Не видя звёзд - Панов Вадим. Страница 13
Красный как рак, Окуричи несколько секунд сидел с раскрытым ртом, глядя на отвернувшуюся Киру, как школьник на поставившую «двойку» учительницу, и только он собрался что-то сказать, скорее всего, столь же необдуманное, как раньше, как дар Александр громко произнёс:
– У нас получился замечательный разговор. – И дружелюбно улыбнулся дер Даген Туру.

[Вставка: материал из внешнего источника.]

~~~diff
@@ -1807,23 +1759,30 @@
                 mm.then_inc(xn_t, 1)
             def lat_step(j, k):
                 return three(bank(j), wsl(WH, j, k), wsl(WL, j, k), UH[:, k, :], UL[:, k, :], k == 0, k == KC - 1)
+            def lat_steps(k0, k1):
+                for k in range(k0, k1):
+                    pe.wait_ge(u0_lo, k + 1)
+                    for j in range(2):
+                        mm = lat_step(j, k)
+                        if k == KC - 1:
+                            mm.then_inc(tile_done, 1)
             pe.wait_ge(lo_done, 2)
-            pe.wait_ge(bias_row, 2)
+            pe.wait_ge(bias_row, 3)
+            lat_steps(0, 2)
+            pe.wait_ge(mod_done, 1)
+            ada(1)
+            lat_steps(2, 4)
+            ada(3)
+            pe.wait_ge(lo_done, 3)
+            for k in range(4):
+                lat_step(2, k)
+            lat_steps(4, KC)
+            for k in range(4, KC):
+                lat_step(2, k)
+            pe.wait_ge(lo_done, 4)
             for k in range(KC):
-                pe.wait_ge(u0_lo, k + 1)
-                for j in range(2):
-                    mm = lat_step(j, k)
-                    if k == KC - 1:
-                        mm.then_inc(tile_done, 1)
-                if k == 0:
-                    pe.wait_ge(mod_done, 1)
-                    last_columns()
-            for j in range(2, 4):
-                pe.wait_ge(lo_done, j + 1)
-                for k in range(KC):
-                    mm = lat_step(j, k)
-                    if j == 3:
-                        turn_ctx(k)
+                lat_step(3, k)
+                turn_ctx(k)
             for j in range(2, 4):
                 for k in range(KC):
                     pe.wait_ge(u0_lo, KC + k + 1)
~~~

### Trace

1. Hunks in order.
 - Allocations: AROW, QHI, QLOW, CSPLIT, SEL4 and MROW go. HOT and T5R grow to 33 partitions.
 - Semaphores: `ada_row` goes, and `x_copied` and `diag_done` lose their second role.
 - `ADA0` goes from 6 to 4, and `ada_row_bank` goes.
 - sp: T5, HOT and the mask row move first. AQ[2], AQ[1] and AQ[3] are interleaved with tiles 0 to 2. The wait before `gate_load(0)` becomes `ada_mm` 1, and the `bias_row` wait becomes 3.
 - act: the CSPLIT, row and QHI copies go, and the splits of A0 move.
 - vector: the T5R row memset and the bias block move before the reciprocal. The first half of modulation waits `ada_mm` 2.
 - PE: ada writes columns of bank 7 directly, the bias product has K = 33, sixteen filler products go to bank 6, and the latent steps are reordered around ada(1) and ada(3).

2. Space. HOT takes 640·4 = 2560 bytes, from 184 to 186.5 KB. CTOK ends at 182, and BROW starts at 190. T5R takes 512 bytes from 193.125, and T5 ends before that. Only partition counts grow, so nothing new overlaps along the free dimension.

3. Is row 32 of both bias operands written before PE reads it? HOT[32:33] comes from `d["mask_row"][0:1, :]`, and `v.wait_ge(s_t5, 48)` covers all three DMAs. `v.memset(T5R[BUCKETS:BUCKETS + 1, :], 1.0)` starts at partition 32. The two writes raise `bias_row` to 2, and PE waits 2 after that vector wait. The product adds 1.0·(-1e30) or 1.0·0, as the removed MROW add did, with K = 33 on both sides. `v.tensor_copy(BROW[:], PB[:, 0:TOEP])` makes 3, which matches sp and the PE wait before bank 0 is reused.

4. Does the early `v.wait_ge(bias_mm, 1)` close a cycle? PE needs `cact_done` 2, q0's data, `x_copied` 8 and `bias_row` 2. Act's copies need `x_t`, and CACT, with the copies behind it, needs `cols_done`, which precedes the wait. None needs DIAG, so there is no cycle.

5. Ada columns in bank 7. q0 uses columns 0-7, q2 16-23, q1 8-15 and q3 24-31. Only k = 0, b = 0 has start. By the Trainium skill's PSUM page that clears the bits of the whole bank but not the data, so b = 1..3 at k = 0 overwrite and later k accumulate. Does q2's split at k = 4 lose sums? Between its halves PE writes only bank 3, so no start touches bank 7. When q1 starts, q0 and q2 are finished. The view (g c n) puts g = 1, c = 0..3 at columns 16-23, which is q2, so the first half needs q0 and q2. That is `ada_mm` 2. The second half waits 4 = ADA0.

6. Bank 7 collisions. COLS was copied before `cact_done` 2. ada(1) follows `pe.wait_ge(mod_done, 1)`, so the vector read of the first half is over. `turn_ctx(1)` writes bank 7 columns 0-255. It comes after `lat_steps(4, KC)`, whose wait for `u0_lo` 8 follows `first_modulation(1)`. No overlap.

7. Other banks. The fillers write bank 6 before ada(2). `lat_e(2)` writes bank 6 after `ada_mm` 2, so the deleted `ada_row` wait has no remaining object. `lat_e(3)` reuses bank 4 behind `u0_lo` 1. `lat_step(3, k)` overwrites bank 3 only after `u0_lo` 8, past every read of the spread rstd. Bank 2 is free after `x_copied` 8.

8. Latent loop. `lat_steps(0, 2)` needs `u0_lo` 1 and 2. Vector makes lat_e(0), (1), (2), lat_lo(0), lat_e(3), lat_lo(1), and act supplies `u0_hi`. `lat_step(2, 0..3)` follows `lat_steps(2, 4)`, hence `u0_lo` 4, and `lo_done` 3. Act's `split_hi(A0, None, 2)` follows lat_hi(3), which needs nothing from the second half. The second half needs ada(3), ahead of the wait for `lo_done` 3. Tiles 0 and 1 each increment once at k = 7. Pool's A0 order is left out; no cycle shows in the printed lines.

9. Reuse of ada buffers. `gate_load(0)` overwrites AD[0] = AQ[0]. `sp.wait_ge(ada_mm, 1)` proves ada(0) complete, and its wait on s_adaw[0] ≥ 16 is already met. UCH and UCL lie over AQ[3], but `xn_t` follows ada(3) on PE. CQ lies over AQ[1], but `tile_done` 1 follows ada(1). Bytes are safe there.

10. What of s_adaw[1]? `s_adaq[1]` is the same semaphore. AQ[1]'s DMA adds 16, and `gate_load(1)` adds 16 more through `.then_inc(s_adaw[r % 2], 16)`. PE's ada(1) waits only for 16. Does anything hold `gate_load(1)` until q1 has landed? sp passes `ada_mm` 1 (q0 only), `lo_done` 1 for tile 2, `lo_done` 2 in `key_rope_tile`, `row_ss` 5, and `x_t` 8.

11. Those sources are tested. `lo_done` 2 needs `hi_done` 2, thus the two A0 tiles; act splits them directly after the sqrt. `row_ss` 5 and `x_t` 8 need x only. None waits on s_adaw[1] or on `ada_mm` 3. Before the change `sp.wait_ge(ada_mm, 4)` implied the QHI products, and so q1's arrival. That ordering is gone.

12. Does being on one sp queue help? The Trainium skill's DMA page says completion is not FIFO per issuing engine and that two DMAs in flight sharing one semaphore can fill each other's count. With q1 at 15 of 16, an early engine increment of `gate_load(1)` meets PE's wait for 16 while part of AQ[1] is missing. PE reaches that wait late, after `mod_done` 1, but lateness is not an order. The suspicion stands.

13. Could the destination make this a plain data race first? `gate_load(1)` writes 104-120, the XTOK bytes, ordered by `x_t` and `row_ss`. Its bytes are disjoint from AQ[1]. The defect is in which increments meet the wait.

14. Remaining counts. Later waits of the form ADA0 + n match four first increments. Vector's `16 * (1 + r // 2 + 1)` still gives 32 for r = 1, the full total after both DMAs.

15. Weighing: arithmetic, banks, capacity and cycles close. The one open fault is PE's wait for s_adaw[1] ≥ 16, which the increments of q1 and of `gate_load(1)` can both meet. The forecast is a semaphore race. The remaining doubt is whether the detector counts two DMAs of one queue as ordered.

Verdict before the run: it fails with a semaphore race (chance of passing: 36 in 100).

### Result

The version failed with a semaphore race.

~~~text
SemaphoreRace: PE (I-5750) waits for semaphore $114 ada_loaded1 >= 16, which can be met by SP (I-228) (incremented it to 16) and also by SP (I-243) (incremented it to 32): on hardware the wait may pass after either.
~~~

После чего посмотрел на дара Петера и очень-очень тихо, только для его ушей, закончил: – Пришло время извиниться.
– Что? – выдохнул изумлённый Окуричи.
– Кузен, я больше чем уверен, что ты не станешь судить о всей Пелерании по случайному эпизоду, вызванному невоздержанностью в питие прекрасного красного вина, – вошёл в разговор дар Николай Кардон, который до сих пор оставался более чем незаметным.
– Полностью согласен, – поддержал коллегу Шиде.
– Вино действительно оказалось прекрасным… хоть и пьяным.
– Твоей выдержке можно только позавидовать, кузен.
Дер Даген Тур едва заметно кивнул.
Учитывая поведение коллег по нелёгкой профессии абсолютных властителей, которые чётко дали понять, что поддерживают Помпилио, деваться дару Петеру было некуда. Он выдержал короткую паузу, во время которой успокоился настолько, что яркая краснота превратилась в ровный, не особенно заметный оттенок, и с натянутой улыбкой произнёс:
– Я прошу прощения за то, что мои слова могли быть восприняты как оскорбительные. Я ни в коем случае не хотел омрачить твоё пребывание на Пелерании, кузен.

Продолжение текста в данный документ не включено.